孙向岳将手中的砚台笔墨随手扔了,在城中随便寻了一处坊市,摸出几块碎银,要了一壶小酒,便自顾自地喝了起来。
待到天明,他来到城门口,找了一处无人的角落,从地上抓了两把泥灰,又从怀中掏出了几块脂粉,在脸上涂涂抹抹,转过头来已经大变了模样——看他脸色蜡黄,脚步虚浮,身上有着一股淡淡的香气,还有着一股遮不住的粗俗——活脱是个在江州城中纵欲一夜的乡下汉子。
城门口的卫兵看都不愿看一眼,便打发他过去了——如此急色的汉子,还能指望他口袋里有余钱孝敬咱们哥几个?城门口的乞儿也一脸鄙夷地绕了过去,继续东张西望地或是寻人,或是行乞——咱丐帮的好儿郎怎会和这种败类有所交葛?
四五十年前,还是我大宋定都汴京之时,北方武林曾盛传一句话,叫做“恒山剑,少林拳,渤海三绝棒扇脸”。
江湖中人一听便知,其一说的是恒山绝学那狠辣绵密兼而有之的剑法;其二说的是少林七十二绝技那根底质朴扎实的罗汉拳。
至于渤海的三项看家本事中,刚厉果决,寸短寸险的镔铁棒法在梁山好汉“浪子”燕青手中发扬光大,擅于在圆润绵长之中杀招迭出的精钢铁骨扇也时常有所耳闻,唯独这“渤海的脸皮”有些什么门道,却是不得而知。
晚辈弟子问起师门长老时,长老便会告知,山东渤海派三绝中的棒法扇法尚且在渤海弟子中算是大路功夫,亮出来的招式多了,也可有些防备。

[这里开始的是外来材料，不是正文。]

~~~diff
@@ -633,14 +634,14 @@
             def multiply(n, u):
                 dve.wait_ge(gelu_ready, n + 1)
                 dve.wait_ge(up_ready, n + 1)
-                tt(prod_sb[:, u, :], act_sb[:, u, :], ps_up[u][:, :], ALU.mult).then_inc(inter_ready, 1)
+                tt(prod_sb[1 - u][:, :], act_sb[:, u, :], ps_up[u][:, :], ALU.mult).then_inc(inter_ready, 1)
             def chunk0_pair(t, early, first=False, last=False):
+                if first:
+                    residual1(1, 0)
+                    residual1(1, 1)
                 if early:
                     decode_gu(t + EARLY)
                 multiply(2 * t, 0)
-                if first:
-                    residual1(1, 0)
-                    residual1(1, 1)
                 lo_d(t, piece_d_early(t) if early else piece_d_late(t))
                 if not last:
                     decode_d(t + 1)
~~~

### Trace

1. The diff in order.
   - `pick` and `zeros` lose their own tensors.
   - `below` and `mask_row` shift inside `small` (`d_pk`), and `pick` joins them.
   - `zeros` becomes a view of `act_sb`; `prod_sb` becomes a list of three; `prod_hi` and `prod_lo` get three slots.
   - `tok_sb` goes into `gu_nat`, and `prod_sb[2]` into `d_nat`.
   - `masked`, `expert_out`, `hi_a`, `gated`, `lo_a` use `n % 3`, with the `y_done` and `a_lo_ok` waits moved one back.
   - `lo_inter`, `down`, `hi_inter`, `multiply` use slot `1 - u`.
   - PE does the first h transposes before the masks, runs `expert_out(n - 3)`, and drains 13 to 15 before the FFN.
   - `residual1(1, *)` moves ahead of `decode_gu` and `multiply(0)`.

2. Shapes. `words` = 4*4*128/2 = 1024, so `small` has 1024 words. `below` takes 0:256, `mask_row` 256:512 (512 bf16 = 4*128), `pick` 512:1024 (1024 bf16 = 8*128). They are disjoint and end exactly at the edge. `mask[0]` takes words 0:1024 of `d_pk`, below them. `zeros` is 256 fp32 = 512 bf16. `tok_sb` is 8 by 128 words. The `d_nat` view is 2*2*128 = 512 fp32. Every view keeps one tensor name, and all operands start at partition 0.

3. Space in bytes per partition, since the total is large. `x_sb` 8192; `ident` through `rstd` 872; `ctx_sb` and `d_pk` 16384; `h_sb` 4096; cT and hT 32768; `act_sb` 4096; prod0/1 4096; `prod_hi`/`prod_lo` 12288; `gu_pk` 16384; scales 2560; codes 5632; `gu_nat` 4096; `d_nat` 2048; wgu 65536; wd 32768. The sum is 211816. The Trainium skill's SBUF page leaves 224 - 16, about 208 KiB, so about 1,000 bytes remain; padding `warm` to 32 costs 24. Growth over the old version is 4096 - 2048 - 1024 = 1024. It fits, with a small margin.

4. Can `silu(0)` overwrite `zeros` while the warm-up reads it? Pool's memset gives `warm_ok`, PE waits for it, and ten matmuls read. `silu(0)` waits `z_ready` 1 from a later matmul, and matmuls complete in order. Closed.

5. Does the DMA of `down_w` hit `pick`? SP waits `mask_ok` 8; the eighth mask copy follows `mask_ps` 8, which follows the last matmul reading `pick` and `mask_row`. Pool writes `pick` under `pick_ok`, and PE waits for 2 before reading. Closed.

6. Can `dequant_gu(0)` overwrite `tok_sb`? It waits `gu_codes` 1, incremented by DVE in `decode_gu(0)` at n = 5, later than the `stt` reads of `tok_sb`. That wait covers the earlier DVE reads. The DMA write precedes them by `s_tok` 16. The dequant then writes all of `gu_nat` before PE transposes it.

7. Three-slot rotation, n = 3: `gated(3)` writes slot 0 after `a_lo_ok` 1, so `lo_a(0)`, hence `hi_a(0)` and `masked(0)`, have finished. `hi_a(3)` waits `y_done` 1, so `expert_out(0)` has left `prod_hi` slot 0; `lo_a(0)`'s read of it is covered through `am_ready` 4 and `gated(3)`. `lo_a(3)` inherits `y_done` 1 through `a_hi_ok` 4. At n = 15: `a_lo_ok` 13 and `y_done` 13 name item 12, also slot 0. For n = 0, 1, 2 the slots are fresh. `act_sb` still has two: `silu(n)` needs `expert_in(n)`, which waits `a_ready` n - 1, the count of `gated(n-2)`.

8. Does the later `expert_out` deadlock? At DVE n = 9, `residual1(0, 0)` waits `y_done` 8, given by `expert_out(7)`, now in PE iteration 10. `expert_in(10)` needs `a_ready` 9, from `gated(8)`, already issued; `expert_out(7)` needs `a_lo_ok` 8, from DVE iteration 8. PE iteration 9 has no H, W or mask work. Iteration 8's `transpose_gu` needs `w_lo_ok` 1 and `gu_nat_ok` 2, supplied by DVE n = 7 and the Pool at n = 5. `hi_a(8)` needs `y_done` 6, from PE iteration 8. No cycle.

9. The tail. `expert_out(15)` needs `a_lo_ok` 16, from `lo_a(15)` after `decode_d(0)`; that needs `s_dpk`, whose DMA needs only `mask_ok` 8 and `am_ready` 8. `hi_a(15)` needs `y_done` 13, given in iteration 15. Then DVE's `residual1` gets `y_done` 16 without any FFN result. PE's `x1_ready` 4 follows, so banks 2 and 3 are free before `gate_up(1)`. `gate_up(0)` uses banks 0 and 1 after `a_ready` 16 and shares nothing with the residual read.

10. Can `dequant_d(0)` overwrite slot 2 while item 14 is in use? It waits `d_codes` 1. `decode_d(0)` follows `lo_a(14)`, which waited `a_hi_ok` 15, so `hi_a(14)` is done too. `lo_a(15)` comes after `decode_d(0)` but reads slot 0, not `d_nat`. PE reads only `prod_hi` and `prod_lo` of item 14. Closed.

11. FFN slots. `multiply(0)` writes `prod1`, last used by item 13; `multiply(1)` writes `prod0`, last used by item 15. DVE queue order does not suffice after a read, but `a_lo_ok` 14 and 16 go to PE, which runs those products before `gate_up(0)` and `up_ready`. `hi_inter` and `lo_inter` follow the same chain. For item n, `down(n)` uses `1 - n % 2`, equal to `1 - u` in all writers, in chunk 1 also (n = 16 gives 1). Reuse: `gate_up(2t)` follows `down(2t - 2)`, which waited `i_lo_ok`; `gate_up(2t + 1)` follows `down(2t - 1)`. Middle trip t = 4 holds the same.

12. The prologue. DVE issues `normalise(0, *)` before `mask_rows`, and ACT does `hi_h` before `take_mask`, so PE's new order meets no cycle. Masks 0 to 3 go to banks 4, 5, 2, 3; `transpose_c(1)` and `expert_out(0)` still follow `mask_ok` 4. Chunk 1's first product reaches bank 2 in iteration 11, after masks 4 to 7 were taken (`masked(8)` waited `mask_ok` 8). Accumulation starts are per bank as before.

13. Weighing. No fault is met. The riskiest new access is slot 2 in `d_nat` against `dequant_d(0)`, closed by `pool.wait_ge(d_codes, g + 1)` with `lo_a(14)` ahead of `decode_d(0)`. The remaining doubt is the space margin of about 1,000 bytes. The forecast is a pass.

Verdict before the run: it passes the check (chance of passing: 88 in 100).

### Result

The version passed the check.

所谓的“渤海脸”,却是一门名为“千人千臂千面”的嫡传功夫,非是对师门忠心耿耿的精英弟子不可传授。
说来有趣,这“千人千臂千面”于寻常打斗之中并无什么大用,于平日行走江湖却是有十分的助益,只因为它乃是易容改貌的功夫和抛掷暗器的手法。
试想行走江湖之时,谁不会有所隐情需要改换身份面貌?这门功夫便可教人伪装做各行各业男女老幼,端的是惟妙惟肖。而在江湖中,骤然遇见强敌围攻又当如何?这“千人千臂千面”又可教你抛掷暗器,指东打西,远远隔空对敌,求一条生路出来。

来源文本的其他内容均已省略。